## WHAT TO PRODUCE
Below are entries. Pull out all lines containing "probs".
══════════════════════════════
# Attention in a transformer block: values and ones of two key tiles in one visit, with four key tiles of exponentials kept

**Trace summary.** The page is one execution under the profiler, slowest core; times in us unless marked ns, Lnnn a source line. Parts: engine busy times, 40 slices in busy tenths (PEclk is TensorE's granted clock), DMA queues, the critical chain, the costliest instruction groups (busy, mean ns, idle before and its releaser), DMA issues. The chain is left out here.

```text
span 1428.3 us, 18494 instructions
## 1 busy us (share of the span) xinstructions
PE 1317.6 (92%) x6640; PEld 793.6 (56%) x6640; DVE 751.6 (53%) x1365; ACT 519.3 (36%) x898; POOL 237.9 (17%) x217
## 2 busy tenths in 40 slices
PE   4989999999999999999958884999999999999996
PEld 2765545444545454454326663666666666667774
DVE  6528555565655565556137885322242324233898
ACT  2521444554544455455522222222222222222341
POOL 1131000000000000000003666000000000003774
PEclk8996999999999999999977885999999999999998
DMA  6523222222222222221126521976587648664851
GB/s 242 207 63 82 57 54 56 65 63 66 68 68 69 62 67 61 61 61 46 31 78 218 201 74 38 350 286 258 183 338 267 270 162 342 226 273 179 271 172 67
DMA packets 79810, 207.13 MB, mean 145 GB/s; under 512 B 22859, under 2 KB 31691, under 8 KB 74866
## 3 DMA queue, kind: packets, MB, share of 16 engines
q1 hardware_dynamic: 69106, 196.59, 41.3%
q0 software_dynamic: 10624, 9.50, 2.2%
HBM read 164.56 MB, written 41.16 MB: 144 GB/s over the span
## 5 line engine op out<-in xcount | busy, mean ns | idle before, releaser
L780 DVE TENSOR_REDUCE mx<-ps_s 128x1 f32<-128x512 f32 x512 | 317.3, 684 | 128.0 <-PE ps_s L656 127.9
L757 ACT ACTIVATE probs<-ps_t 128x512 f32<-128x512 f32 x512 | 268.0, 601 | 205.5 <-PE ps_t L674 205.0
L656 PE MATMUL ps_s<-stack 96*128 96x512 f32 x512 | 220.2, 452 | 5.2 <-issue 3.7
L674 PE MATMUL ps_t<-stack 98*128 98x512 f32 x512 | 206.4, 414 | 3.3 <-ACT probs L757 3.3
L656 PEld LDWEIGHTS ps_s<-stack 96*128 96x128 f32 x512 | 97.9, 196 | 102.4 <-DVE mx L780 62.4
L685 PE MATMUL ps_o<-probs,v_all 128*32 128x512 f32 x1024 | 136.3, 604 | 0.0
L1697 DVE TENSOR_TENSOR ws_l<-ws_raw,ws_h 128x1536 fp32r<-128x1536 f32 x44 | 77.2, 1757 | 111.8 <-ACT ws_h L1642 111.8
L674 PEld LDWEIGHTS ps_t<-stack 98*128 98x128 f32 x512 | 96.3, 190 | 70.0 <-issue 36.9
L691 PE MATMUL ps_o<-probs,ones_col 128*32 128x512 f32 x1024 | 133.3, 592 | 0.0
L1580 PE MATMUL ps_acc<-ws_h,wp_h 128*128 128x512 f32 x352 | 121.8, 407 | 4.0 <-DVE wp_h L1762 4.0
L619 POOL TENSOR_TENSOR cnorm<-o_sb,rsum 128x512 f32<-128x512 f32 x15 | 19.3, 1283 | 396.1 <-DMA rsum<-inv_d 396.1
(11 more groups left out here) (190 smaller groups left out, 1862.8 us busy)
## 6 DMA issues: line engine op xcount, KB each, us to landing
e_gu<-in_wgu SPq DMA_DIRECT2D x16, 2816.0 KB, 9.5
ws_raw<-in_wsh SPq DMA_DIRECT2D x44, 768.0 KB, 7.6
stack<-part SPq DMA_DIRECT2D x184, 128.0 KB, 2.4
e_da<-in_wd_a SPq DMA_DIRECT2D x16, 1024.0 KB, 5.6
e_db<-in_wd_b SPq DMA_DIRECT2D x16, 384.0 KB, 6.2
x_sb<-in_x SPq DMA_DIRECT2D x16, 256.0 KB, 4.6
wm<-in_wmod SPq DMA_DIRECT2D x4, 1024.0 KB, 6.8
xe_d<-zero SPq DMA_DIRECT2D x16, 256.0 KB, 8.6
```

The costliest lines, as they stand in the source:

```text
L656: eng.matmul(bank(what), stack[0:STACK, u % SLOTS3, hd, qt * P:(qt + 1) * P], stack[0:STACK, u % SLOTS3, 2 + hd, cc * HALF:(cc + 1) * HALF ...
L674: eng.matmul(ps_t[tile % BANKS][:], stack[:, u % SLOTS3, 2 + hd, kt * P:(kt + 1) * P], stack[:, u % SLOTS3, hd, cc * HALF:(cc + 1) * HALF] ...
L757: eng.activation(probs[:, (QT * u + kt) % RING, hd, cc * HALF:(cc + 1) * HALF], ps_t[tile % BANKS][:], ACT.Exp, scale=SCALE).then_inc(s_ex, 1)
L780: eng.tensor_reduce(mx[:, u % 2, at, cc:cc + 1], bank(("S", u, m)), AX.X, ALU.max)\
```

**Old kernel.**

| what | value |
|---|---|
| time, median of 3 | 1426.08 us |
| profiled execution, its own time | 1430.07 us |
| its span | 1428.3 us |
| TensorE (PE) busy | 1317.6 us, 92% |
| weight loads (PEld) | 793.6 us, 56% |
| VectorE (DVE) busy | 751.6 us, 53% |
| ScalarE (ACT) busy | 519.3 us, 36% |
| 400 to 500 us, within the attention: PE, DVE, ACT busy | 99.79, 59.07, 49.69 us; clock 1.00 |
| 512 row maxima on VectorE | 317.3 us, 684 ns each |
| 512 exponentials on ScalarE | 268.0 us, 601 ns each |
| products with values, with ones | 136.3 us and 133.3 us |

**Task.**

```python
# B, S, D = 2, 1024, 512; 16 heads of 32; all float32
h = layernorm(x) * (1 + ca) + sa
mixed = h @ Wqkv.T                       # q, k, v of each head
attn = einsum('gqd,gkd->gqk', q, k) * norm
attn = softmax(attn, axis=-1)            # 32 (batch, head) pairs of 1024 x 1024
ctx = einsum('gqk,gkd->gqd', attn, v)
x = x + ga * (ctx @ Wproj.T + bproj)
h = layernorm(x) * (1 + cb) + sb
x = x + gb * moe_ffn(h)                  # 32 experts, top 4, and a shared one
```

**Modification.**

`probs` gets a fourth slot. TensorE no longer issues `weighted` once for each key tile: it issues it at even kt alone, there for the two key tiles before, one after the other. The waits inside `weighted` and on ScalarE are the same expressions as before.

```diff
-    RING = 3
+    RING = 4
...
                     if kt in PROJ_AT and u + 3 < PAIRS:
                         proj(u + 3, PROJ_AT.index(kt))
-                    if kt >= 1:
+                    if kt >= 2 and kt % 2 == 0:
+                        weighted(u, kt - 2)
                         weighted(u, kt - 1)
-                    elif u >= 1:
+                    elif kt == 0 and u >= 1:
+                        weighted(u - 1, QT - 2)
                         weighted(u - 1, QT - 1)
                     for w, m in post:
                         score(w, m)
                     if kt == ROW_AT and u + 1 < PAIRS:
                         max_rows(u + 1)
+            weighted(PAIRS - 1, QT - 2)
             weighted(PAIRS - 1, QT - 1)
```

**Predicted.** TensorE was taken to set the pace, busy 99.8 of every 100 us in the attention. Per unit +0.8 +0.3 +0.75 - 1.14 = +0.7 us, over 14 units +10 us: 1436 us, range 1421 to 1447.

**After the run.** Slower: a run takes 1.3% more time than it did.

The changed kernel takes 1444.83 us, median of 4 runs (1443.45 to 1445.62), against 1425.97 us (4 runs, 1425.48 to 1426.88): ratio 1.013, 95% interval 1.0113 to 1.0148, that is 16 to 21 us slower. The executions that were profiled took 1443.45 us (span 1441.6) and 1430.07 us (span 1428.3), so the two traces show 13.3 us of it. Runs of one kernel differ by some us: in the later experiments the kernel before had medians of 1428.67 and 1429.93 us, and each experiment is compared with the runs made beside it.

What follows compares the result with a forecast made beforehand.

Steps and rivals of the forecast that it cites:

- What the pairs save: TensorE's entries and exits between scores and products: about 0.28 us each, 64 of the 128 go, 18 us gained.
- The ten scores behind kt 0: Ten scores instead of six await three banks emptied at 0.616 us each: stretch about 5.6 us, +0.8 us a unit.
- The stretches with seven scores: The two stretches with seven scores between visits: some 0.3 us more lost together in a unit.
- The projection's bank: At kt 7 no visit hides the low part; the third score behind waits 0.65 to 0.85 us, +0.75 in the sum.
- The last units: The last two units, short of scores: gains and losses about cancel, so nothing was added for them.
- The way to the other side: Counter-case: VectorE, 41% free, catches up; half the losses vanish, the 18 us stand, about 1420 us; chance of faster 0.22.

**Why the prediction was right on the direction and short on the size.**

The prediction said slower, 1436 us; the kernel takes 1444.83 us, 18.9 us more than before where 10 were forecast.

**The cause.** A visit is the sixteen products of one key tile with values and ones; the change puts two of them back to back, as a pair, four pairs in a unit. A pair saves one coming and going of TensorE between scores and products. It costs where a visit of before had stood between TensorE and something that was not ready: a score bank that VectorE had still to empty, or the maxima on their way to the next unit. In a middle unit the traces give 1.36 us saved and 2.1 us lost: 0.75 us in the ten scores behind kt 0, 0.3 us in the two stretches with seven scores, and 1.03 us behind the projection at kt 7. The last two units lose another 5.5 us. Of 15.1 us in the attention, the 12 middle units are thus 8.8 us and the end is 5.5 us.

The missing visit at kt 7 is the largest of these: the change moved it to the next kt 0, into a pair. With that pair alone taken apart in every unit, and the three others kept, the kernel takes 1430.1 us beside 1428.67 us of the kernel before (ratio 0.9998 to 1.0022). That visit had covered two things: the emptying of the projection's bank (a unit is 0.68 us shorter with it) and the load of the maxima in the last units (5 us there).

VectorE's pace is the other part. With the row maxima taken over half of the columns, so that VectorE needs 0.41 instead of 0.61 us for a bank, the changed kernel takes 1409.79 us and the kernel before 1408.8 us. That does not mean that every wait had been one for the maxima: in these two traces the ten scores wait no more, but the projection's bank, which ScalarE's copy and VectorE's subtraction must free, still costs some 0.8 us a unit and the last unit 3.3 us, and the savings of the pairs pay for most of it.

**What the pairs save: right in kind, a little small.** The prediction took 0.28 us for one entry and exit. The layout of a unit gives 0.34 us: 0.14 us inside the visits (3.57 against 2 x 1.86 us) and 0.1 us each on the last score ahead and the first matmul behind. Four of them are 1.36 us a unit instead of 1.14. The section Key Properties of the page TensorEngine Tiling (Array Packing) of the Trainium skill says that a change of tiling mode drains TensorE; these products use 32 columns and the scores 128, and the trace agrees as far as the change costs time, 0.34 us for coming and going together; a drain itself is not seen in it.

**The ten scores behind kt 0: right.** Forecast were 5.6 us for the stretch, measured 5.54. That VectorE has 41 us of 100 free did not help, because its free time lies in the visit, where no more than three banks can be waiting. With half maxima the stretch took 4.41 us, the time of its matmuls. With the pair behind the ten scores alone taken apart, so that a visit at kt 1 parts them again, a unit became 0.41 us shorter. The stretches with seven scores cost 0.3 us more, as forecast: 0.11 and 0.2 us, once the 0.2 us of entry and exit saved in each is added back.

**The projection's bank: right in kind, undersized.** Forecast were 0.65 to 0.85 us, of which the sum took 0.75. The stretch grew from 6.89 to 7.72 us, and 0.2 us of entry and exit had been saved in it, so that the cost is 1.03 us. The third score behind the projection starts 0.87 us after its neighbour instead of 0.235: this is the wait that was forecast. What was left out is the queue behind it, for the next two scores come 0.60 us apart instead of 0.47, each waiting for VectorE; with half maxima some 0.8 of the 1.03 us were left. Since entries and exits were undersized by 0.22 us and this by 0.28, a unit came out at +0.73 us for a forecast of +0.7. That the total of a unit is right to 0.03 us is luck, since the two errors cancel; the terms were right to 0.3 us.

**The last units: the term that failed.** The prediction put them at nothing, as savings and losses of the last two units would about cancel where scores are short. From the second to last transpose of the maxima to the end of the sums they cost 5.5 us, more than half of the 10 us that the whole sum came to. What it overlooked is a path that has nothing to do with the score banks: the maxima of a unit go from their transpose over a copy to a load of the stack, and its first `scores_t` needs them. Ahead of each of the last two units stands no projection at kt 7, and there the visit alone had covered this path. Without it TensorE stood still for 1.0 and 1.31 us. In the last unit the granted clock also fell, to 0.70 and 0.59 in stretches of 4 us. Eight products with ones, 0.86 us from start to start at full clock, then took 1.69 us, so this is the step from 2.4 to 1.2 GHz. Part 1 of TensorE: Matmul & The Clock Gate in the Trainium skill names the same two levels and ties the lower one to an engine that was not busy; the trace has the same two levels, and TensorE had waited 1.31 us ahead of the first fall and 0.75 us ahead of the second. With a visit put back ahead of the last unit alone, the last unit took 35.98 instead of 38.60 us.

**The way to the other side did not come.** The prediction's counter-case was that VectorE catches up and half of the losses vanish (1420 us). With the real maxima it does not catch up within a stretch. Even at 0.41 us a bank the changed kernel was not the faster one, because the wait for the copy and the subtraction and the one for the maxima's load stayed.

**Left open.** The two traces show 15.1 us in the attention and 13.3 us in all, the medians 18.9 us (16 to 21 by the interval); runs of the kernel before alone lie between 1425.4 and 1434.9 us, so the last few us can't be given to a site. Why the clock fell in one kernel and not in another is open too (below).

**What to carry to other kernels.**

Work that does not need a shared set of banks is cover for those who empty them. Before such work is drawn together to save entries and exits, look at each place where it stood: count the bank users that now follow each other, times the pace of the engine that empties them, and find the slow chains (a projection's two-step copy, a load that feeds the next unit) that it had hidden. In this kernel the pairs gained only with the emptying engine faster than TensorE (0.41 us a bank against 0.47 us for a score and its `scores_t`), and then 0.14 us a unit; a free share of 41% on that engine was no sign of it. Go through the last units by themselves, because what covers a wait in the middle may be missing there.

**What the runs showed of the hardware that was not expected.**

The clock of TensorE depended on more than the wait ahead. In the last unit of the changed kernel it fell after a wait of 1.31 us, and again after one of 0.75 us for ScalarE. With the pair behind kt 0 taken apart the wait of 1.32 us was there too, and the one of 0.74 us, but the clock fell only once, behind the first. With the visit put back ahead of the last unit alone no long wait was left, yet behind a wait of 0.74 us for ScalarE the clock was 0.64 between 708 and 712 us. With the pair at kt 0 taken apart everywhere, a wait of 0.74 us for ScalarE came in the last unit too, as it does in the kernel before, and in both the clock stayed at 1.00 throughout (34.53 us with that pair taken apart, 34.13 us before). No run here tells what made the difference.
══════════════════════════════
## TASK SOLUTION
L757 ACT ACTIVATE probs<-ps_t 128x512 f32<-128x512 f32 x512 | 268.0, 601 | 205.5 <-PE ps_t L674 205.0
L674 PE MATMUL ps_t<-stack 98*128 98x512 f32 x512 | 206.4, 414 | 3.3 <-ACT probs L757 3.3
L685 PE MATMUL ps_o<-probs,v_all 128*32 128x512 f32 x1024 | 136.3, 604 | 0.0
L691 PE MATMUL ps_o<-probs,ones_col 128*32 128x512 f32 x1024 | 133.3, 592 | 0.0
L757: eng.activation(probs[:, (QT * u + kt) % RING, hd, cc * HALF:(cc + 1) * HALF], ps_t[tile % BANKS][:], ACT.Exp, scale=SCALE).then_inc(s_ex, 1)
`probs` gets a fourth slot. TensorE no longer issues `weighted` once for each key tile: it issues it at even kt alone, there for the two key tiles before, one after the other. The waits inside `weighted` and on ScalarE are the same expressions as before.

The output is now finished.